メドゥーサ

 樹木ロケットは切り株から離れた瞬間、コウスケのアマルの補助により内含した水分を噴射して加速、落下する錆蟹の甲羅下部へ過たず直撃した。

 巨大な金属を打つような甲高い音と共にバキバキと木がひしゃげ裂ける音が聞こえてくる。だが、アマル強化された樹木は完全に粉砕することなく、半分ほどが原型を留めていた。

 むしろ、割れた木の幹に胴体が食い込む形となり、アマルと水の噴射で打ち上げられる勢いから、錆蟹は逃れられなくなっていた。

 ぽかんと口を開けて見上げていたミーリュは、しかし何かに気付いて慌てる。


「か、蟹もアマルを噴射して、押し返してます! 木のアマルはもう尽きちゃう!」


 錆蟹は甲羅上部からアマルを噴射し、木の推力を押し返そうとする。だが、コウスケは右目を細めて笑った。


「かかか、思うつぼというやつじゃ」


 いきなり木の下部で小さな爆発が起きた。コウスケが金槌で最初に叩いた場所だ。

 その小さな破裂によって木に横からのモーメントが加わり、木と錆蟹は大きく傾いた。その状態でアマルの尽きた木の噴射は止まり、錆蟹は傾いたまま斜めに加速、落下していく。

 地面と錆蟹に挟まれた木は完全に砕けてしまうが、錆蟹は自分の加速のせいで地面に深くめり込んだ。


「サラ!」

「はあああああっ!!」


 それまで静かに集中してアマルをタメていたサラが、裂帛の気合と共に大きく踏み込む。


「心天六功絶技!」


 地面にめり込んでもがく錆蟹の甲羅にサラの後ろ回し蹴りが当たった瞬間、大きな爆発と共にその巨体が真横に吹っ飛んだ。
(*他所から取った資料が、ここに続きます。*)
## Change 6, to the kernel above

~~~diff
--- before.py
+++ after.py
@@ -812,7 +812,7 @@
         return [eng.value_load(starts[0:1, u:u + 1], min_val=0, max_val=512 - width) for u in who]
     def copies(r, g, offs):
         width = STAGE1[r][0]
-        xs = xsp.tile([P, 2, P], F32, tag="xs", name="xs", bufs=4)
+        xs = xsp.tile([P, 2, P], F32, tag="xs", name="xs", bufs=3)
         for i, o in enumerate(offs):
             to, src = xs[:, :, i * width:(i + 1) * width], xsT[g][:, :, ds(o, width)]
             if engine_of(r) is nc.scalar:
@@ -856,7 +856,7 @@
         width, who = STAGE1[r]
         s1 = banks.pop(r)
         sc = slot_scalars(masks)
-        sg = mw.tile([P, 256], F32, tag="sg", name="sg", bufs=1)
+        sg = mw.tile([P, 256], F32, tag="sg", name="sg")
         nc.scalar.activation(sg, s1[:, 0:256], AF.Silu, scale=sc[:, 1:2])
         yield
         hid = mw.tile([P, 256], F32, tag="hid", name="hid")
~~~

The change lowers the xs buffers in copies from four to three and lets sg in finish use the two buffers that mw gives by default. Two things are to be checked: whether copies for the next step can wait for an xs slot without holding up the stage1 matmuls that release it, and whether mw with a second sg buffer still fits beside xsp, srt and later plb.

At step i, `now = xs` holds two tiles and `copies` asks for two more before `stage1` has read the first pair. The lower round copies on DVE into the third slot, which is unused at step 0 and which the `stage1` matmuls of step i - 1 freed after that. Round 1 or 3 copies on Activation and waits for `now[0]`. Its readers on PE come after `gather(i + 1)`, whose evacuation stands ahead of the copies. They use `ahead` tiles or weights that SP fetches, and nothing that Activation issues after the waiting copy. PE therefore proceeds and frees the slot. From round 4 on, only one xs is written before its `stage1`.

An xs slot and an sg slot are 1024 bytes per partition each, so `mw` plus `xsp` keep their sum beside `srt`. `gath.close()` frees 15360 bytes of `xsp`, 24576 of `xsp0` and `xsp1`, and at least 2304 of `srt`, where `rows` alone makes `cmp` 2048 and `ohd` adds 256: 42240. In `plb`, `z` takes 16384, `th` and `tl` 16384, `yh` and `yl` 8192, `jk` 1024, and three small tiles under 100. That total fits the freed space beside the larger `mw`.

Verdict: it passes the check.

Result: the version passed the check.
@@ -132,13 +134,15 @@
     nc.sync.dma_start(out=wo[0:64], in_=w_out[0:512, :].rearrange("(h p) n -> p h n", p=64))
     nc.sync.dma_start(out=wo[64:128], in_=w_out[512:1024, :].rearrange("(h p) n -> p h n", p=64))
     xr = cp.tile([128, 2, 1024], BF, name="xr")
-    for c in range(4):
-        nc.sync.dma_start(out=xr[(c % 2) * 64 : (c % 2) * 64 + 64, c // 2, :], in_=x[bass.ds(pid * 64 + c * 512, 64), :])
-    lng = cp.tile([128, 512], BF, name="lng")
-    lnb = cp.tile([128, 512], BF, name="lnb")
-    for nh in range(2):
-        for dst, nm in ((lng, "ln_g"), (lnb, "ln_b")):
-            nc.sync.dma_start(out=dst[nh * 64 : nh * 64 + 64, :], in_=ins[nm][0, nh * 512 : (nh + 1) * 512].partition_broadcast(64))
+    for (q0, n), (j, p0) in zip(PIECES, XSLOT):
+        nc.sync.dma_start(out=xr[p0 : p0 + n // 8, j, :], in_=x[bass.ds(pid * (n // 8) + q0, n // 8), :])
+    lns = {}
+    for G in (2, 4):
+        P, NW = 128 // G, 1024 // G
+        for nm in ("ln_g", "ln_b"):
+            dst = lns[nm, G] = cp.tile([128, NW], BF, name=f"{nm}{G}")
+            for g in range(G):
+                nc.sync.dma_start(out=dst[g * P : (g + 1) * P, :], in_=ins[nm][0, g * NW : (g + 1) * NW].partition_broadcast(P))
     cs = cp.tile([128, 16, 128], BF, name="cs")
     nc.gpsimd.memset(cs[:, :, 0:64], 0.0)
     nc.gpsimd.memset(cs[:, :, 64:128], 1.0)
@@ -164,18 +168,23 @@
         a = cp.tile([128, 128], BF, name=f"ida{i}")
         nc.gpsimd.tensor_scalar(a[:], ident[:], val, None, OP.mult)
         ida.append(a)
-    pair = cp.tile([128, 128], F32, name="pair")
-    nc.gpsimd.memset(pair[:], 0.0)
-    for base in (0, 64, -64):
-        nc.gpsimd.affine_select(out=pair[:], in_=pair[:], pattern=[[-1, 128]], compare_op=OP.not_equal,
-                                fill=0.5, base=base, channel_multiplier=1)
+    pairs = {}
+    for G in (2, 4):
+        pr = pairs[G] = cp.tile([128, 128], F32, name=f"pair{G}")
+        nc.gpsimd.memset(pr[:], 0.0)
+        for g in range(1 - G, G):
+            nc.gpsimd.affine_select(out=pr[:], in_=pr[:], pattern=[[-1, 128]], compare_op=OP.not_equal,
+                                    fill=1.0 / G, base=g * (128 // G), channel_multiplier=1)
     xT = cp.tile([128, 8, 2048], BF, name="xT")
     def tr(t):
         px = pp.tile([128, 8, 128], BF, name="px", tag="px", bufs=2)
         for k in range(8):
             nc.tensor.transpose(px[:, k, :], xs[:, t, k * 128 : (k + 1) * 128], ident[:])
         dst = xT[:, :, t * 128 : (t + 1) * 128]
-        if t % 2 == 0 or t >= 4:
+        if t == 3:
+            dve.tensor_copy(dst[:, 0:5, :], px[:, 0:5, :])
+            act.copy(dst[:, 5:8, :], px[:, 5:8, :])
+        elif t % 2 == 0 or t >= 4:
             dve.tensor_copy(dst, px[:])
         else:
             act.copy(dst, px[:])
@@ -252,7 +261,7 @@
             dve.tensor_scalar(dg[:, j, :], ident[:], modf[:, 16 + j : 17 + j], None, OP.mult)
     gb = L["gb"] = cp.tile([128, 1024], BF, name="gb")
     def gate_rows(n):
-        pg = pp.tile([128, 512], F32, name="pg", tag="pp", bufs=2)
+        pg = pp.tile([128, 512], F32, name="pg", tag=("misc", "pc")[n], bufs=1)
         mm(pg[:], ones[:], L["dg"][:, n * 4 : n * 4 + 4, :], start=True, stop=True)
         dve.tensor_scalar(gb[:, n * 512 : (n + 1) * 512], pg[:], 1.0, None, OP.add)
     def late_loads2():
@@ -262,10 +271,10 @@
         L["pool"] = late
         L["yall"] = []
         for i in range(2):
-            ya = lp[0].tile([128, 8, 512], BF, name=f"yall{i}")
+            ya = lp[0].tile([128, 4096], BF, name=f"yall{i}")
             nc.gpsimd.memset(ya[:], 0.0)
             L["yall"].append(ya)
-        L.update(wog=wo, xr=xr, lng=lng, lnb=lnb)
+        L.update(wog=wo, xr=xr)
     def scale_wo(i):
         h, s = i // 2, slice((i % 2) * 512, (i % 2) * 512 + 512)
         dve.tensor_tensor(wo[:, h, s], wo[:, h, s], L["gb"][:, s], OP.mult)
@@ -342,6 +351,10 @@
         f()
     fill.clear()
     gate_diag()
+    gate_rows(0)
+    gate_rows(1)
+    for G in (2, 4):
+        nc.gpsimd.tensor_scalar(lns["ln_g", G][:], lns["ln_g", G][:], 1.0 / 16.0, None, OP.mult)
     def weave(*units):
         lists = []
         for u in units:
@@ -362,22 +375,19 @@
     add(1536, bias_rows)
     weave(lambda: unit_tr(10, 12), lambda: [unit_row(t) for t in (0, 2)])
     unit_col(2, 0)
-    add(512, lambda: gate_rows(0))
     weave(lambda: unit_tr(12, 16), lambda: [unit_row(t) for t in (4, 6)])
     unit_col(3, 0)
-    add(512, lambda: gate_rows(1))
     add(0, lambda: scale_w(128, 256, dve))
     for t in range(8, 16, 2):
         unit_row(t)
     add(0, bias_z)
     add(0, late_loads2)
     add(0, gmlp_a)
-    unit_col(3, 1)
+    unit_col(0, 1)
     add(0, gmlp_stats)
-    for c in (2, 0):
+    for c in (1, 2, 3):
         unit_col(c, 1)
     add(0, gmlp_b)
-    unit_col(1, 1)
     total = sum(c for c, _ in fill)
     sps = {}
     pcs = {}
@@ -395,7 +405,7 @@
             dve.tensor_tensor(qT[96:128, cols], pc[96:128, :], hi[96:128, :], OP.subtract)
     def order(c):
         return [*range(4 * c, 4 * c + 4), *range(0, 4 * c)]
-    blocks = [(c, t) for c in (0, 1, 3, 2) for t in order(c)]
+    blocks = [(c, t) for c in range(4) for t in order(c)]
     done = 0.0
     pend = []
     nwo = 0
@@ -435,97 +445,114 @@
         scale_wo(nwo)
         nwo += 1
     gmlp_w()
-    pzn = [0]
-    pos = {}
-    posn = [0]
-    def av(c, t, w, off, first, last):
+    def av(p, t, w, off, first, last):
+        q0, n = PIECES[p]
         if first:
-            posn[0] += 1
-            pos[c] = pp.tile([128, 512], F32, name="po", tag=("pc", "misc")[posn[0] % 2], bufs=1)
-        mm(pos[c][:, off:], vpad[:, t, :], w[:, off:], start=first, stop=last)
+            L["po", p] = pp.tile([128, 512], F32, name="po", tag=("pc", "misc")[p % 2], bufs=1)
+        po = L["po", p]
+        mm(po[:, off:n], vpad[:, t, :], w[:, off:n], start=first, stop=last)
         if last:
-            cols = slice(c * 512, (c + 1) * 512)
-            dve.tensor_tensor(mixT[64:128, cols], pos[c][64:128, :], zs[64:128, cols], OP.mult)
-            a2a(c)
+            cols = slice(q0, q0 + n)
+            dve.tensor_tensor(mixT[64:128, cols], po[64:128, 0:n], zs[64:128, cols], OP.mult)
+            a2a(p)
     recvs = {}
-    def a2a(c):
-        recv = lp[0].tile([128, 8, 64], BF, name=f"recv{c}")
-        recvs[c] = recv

 しかし、その爆発では甲羅の表面が軽く欠けただけで、大したダメージにはなっていない。


「剛龍絡崩堰!」


 直後、錆蟹の甲羅が内側から破裂した。その爆発は先程よりもはるかに大きく、錆蟹の胴体部分は半分以上が砕けて吹き飛んだ。


「おお!? 流石に言うだけあってやるのう!」

「は、はは……あ、あったりまえじゃん……ハァ、ハァ……」


 その技の消耗は大きく、サラはその場に膝を突いて大きく肩で息をする。

 コウスケがサラに駆け寄り、二人は互いに笑顔で拳を突き出し合い、こつりとぶつける。


「えへへ……」

「ま……まだ!」


 すっかり気の抜けた二人の横を駆け抜け、ミーリュが錆蟹へ向かっていく。

 甲羅と共に胴体の大半を砕かれた錆蟹は、しかしまだ崩れること無く足を蠢かしていた。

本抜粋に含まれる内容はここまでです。